◆ EXERCISE: Repeat each line of the material exactly.

◆ MATERIAL FOR THIS EXERCISE:
━━━━━━━━

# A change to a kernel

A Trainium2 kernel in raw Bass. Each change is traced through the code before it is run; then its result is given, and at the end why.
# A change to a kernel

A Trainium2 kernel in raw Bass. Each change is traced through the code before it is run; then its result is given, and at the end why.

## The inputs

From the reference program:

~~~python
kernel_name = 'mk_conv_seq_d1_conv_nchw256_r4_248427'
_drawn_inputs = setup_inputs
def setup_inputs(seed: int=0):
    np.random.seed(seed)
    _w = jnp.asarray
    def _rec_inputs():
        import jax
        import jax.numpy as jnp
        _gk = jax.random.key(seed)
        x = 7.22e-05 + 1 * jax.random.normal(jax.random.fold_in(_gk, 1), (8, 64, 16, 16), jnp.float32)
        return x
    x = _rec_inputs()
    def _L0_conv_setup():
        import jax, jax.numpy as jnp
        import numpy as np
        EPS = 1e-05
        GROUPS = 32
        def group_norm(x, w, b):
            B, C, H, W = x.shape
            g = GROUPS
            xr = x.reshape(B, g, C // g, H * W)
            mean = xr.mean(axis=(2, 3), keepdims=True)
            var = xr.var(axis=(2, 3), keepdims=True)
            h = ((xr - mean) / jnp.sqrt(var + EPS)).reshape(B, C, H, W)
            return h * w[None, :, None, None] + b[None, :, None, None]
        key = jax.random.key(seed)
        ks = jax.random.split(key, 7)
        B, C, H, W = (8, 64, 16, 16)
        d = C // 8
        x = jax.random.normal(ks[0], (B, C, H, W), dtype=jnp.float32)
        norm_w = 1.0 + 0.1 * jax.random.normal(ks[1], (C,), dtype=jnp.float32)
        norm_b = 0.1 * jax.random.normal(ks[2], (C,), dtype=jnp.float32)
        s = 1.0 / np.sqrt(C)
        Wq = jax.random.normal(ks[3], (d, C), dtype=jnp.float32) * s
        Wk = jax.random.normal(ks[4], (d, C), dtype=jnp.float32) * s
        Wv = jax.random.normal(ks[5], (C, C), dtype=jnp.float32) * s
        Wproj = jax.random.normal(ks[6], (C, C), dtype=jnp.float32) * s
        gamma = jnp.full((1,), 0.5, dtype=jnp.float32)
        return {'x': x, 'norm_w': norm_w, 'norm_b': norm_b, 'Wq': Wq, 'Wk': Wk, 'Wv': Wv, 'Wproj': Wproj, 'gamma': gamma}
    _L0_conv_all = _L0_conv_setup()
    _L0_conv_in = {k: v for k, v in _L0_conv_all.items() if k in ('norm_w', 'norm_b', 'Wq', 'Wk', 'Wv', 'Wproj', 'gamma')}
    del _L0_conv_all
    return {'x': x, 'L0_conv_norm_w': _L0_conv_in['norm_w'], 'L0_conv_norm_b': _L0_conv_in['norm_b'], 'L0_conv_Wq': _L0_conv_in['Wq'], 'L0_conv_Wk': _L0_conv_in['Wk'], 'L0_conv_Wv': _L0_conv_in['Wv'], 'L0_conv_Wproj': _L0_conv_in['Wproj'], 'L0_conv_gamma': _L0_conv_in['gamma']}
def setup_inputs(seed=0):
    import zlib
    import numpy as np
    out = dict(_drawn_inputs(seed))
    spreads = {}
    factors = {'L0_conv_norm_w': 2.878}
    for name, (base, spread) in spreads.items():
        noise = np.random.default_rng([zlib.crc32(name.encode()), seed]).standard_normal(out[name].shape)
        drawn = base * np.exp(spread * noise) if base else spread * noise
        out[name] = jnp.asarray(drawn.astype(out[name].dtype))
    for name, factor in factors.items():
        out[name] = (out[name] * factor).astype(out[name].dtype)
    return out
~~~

━━━━━━━━

◆ ANSWER TO THIS TASK:
# A change to a kernel

A Trainium2 kernel in raw Bass. Each change is traced through the code before it is run; then its result is given, and at the end why.
# A change to a kernel

A Trainium2 kernel in raw Bass. Each change is traced through the code before it is run; then its result is given, and at the end why.

## The inputs

From the reference program:

~~~python
kernel_name = 'mk_conv_seq_d1_conv_nchw256_r4_248427'
_drawn_inputs = setup_inputs
def setup_inputs(seed: int=0):
    np.random.seed(seed)
    _w = jnp.asarray
    def _rec_inputs():
        import jax
        import jax.numpy as jnp
        _gk = jax.random.key(seed)
        x = 7.22e-05 + 1 * jax.random.normal(jax.random.fold_in(_gk, 1), (8, 64, 16, 16), jnp.float32)
        return x
    x = _rec_inputs()
    def _L0_conv_setup():
        import jax, jax.numpy as jnp
        import numpy as np
        EPS = 1e-05
        GROUPS = 32
        def group_norm(x, w, b):
            B, C, H, W = x.shape
            g = GROUPS
            xr = x.reshape(B, g, C // g, H * W)
            mean = xr.mean(axis=(2, 3), keepdims=True)
            var = xr.var(axis=(2, 3), keepdims=True)
            h = ((xr - mean) / jnp.sqrt(var + EPS)).reshape(B, C, H, W)
            return h * w[None, :, None, None] + b[None, :, None, None]
        key = jax.random.key(seed)
        ks = jax.random.split(key, 7)
        B, C, H, W = (8, 64, 16, 16)
        d = C // 8
        x = jax.random.normal(ks[0], (B, C, H, W), dtype=jnp.float32)
        norm_w = 1.0 + 0.1 * jax.random.normal(ks[1], (C,), dtype=jnp.float32)
        norm_b = 0.1 * jax.random.normal(ks[2], (C,), dtype=jnp.float32)
        s = 1.0 / np.sqrt(C)
        Wq = jax.random.normal(ks[3], (d, C), dtype=jnp.float32) * s
        Wk = jax.random.normal(ks[4], (d, C), dtype=jnp.float32) * s
        Wv = jax.random.normal(ks[5], (C, C), dtype=jnp.float32) * s
        Wproj = jax.random.normal(ks[6], (C, C), dtype=jnp.float32) * s
        gamma = jnp.full((1,), 0.5, dtype=jnp.float32)
        return {'x': x, 'norm_w': norm_w, 'norm_b': norm_b, 'Wq': Wq, 'Wk': Wk, 'Wv': Wv, 'Wproj': Wproj, 'gamma': gamma}
    _L0_conv_all = _L0_conv_setup()
    _L0_conv_in = {k: v for k, v in _L0_conv_all.items() if k in ('norm_w', 'norm_b', 'Wq', 'Wk', 'Wv', 'Wproj', 'gamma')}
    del _L0_conv_all
    return {'x': x, 'L0_conv_norm_w': _L0_conv_in['norm_w'], 'L0_conv_norm_b': _L0_conv_in['norm_b'], 'L0_conv_Wq': _L0_conv_in['Wq'], 'L0_conv_Wk': _L0_conv_in['Wk'], 'L0_conv_Wv': _L0_conv_in['Wv'], 'L0_conv_Wproj': _L0_conv_in['Wproj'], 'L0_conv_gamma': _L0_conv_in['gamma']}
def setup_inputs(seed=0):
    import zlib
    import numpy as np
    out = dict(_drawn_inputs(seed))
    spreads = {}
    factors = {'L0_conv_norm_w': 2.878}
    for name, (base, spread) in spreads.items():
        noise = np.random.default_rng([zlib.crc32(name.encode()), seed]).standard_normal(out[name].shape)
        drawn = base * np.exp(spread * noise) if base else spread * noise
        out[name] = jnp.asarray(drawn.astype(out[name].dtype))
    for name, factor in factors.items():
        out[name] = (out[name] * factor).astype(out[name].dtype)
    return out
~~~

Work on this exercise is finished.